On December 30th 2004, while surfing the Internet I felt this tingling sensation in the back of my head and grabbed my wheelchair armrest and tried to brace for the onslaught of being run over by a freight train, no use within 10 minutes I was lying on the floor and had to use my medical pager to contact the building janitor to help me get back in my wheelchair again. I severely mutilated my tongue and could not chew for 3 weeks. I have been on long-term disability for the last 18 months listening to classical and Celtic music that brings much joy to my deeply wounded heart and soul. In the month of September 2004, I discovered thru intensive Internet queries an American company called Stroke Recovery Systems that manufactures a most promising neuro muscular stimulation apparatus that as proven very effective in rebuilding new neuro muscular pathways to healthy neurons. I have asked my employer to help me obtain that unit and the answer was a categorical no. You are loyal and devoted towards a moral person for 15 years and they treat you like an expendable piece of trash. I have therefore asked a philanthropic foundation to help me acquire or lease this apparatus.

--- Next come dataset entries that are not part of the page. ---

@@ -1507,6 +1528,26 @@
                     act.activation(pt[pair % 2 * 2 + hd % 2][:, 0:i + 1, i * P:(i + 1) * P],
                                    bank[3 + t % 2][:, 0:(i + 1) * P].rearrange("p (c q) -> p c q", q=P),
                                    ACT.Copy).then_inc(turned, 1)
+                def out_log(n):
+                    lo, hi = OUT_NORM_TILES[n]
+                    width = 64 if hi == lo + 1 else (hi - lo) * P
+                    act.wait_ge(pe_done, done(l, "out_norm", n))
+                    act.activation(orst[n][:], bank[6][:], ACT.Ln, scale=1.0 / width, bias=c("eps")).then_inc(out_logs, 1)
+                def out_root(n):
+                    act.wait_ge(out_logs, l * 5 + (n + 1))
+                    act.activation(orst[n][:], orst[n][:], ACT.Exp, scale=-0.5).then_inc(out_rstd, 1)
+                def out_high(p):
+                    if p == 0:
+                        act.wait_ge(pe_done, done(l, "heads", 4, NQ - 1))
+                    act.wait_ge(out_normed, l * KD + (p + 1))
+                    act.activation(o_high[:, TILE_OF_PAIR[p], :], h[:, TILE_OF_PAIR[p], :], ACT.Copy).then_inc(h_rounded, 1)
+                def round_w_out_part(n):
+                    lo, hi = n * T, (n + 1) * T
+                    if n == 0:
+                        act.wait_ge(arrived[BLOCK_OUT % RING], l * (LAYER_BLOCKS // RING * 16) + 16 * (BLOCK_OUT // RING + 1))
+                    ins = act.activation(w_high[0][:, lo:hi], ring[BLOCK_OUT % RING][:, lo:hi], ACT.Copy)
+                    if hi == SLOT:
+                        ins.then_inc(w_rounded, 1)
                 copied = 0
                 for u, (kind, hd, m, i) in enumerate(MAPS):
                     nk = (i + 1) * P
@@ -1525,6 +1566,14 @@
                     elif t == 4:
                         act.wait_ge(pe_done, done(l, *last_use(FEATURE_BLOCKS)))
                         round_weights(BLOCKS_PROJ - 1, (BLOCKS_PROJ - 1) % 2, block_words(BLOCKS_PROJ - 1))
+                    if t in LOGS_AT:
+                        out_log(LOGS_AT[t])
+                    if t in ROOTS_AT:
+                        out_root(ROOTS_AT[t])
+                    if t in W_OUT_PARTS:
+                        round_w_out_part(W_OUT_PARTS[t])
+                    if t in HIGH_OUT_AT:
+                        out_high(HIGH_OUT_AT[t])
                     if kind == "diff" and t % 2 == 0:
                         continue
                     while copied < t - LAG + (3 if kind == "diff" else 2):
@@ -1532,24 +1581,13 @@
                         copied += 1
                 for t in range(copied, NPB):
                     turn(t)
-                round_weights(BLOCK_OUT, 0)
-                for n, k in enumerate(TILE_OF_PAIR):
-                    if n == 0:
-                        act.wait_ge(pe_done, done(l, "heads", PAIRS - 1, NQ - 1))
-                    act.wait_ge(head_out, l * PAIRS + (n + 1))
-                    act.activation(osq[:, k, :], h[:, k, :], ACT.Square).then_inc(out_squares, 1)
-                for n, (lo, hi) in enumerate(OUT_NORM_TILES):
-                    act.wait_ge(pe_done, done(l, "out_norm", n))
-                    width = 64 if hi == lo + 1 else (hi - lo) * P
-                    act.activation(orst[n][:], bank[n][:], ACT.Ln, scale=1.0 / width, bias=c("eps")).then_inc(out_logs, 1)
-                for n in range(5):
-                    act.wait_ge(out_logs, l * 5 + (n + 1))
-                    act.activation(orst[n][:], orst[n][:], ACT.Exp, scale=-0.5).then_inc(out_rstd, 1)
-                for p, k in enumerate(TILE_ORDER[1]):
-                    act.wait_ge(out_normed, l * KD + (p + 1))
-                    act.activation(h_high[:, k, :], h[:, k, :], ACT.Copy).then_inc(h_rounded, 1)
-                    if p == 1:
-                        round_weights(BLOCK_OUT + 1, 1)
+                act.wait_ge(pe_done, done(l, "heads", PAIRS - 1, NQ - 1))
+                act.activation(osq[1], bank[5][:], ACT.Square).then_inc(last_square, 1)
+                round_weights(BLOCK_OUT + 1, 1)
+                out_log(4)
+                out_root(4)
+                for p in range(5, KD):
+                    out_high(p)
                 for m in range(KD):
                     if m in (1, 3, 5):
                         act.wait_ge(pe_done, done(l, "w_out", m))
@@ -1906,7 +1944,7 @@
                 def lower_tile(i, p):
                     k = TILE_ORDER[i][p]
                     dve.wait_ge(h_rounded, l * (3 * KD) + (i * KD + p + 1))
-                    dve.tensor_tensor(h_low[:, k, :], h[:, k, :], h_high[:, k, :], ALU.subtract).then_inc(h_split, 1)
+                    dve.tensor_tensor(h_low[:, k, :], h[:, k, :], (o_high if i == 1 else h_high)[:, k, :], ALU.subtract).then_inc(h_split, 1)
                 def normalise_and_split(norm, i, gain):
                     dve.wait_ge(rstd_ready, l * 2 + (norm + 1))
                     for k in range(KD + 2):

During the past 18 months I have done a lot of soul searching to identify the root cause of my stroke. My answer is that I was conditioned from birth to suffer a devastating stroke. My parents were born during the great depression and often went to bed hungry and swore that their children would never experience the same hardship. They unfortunately erred on the excessive side and all their children experienced obesity problems during their childhood. We were served adult sized portions and were not permitted to leave the dining table before we had emptied our plates. I rebelled at the fact of being the chubby fat kid on the street and started to smoke as a means of expressing my outrage. Those very unhealthy lifestyle habits finally erupted on September 2, 2003, and changed my life forever. When I had my stroke I weighed 175 kgs. today I weigh 70 kgs. I don't intend to tempt providence and suffer another stroke that could possibly be fatal. I am currently trying various therapies to help me stop smoking permanently. Getting rid of this nasty habit after 34 years is not very easy and requires a most serious commitment. The problem does not really lie in the nicotine addiction but with the dopamine neuro transmitter, tobacco consumption stimulates and increases the level of dopamine, also known as the happy neurotransmitter. The pseudo euphoria that tobacco consumption provides is really the culprit that needs to be addressed. Since I am taking medication for epilepsy, zyban is not indicated in my case. I wake up every morning with the objective of cutting back tobacco consumption by 5 to 10 cigarettes daily. Progress is slow. Mood swings are hard to control when you loose an entire dimension of your being. I was 46 years old when I suffered my ischaemic stroke.